Я, конечно, стремился прочесть как можно больше написанного Леней. Запомнилась страстная статья «Год без Сахарова». Когда Юрий Буртин выпустил сборник «Горечь и выбор», в котором приняли участие самые блистательные политики и публицисты, второй, сразу после статьи Афанасьева, была в нем напечатана статья Баткина «Россия на распутье». А когда не стало Буртина, Баткин откликнулся на его кончину в «Московских новостях» статьей «Мы уходим».
Российская политическая периодика практически не доходила до Харькова, но мне нетрудно было представить себе, как реагирует Баткин на чеченскую войну, на приход Путина к власти, на его расправу с НТВ, на оба процесса Ходорковского, на сворачивание того уровня демократии, который продолжал существовать при Ельцине, на террористические акты и политические убийства. Горько сознавать, что больше он уже ничего не напишет.
Память о Лихачеве
Я впервые увидел Лихачева 3 августа 1963 года. Предыстория этой встречи такова. Я был тогда учителем вечерней школы и писал, как умел, диссертацию о поэзии Баратынского. Родная советская власть по причине моей нежелательной национальности заботливо уберегла меня от возможности поступить в аспирантуру, научного руководителя у меня не было, и я обращался за помощью, к кому мог. Приезжал в Москву и Ленинград, звонил совершенно незнакомым людям, известным мне лишь по фамилиям, и говорил: «Я учитель из Харькова, пытаюсь заниматься исследовательской работой, не согласитесь ли уделить мне время для встречи». И мера интеллигентности в тогдашней научной среде была такой, что ни одного раза ни от кого я не получил отказа. А ведь все мои собеседники были люди с громкими именами и, конечно, очень занятые – я-то выбирал в собеседники лучших из лучших.
Вот так, можно сказать, с улицы я попал к Дмитрию Евгеньевичу Максимову. Надо уточнить, что к этому времени я проработал над Баратынским несколько лет, вник в его эпоху, изучал рукописи, бывал в Мурановском музее, наладил контакты с его директором К. В. Пигаревым, который очень сочувственно относился к моей деятельности. Я даже составил словарь поэтического языка Баратынского – не такой, какие теперь пекут, как пироги, с помощью компьютера, а вручную, имея в качестве образца «Словарь языка Пушкина».
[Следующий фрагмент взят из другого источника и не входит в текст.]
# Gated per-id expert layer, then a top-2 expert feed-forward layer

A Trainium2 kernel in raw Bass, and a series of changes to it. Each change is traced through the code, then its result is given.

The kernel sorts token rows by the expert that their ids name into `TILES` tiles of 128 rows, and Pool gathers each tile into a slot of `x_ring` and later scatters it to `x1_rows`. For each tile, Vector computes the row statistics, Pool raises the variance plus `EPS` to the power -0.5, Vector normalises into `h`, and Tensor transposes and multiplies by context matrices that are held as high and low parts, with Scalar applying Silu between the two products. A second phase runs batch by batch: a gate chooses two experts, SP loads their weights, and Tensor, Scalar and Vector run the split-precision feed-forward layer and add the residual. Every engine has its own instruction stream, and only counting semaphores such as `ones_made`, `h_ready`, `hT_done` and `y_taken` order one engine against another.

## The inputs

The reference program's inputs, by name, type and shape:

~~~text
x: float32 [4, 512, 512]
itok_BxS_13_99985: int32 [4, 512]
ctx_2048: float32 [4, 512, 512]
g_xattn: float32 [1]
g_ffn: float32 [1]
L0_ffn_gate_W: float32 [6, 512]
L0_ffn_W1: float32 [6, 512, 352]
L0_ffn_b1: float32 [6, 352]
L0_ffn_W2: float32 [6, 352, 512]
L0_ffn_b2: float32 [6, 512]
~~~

Целью той моей поездки и темой беседы с Максимовым была задумка собрать в 1964 году конференцию, приуроченную к 120-летию со дня смерти Баратынского. Когда я посвятил Дмитрия Евгеньевича в эти планы и вообще в ход своих дел, он сказал: «Да у вас уже столько наработано! Вы должны написать о Баратынском книгу. Я вас сведу с Дмитрием Сергеевичем Лихачевым. Он член редколлегии “Научно-популярной серии”, выпускаемой издательством “Наука”, там она вполне может быть издана». И, увидев мое смущение, добавил: «Поговорите с ним: он человек помогающий». Он созвонился с Лихачевым, который пригласил меня приехать к нему на дачу в Зеленогорск, где и состоялась наша встреча. С первого взгляда меня поразила его внешность: высокий, стройный, лицо без намека на морщины, тронутые проседью волосы, глаза, в которых светилось все богатство его внутреннего мира, такая расположенность к незнакомому человеку, как будто это был его близкий и долгожданный друг.
Д. С. Лихачев
После нескольких секунд раздумий Лихачев поддержал обе идеи: и мою о конференции, и Максимова о книге в «Научно-популярной серии». Он научил меня, как оформить заявку, и пообещал содействовать ее прохождению. А конференцию посоветовал провести в Тамбове, на родине Баратынского, где заведующим кафедрой литературы Педагогического института был его знакомый – Борис Николаевич Двинянинов. Он отправил Двинянинову письмо, которое позднее было подарено мне. Вот его текст:
Дорогой Борис Николаевич!
В Харькове живет юноша – Л. Г. Фризман, изучающий творчество Баратынского и пишущий о нем диссертацию.
Юноша этот приезжал ко мне в Зеленогорск и произвел на меня впечатление человека интеллигентного и приятного.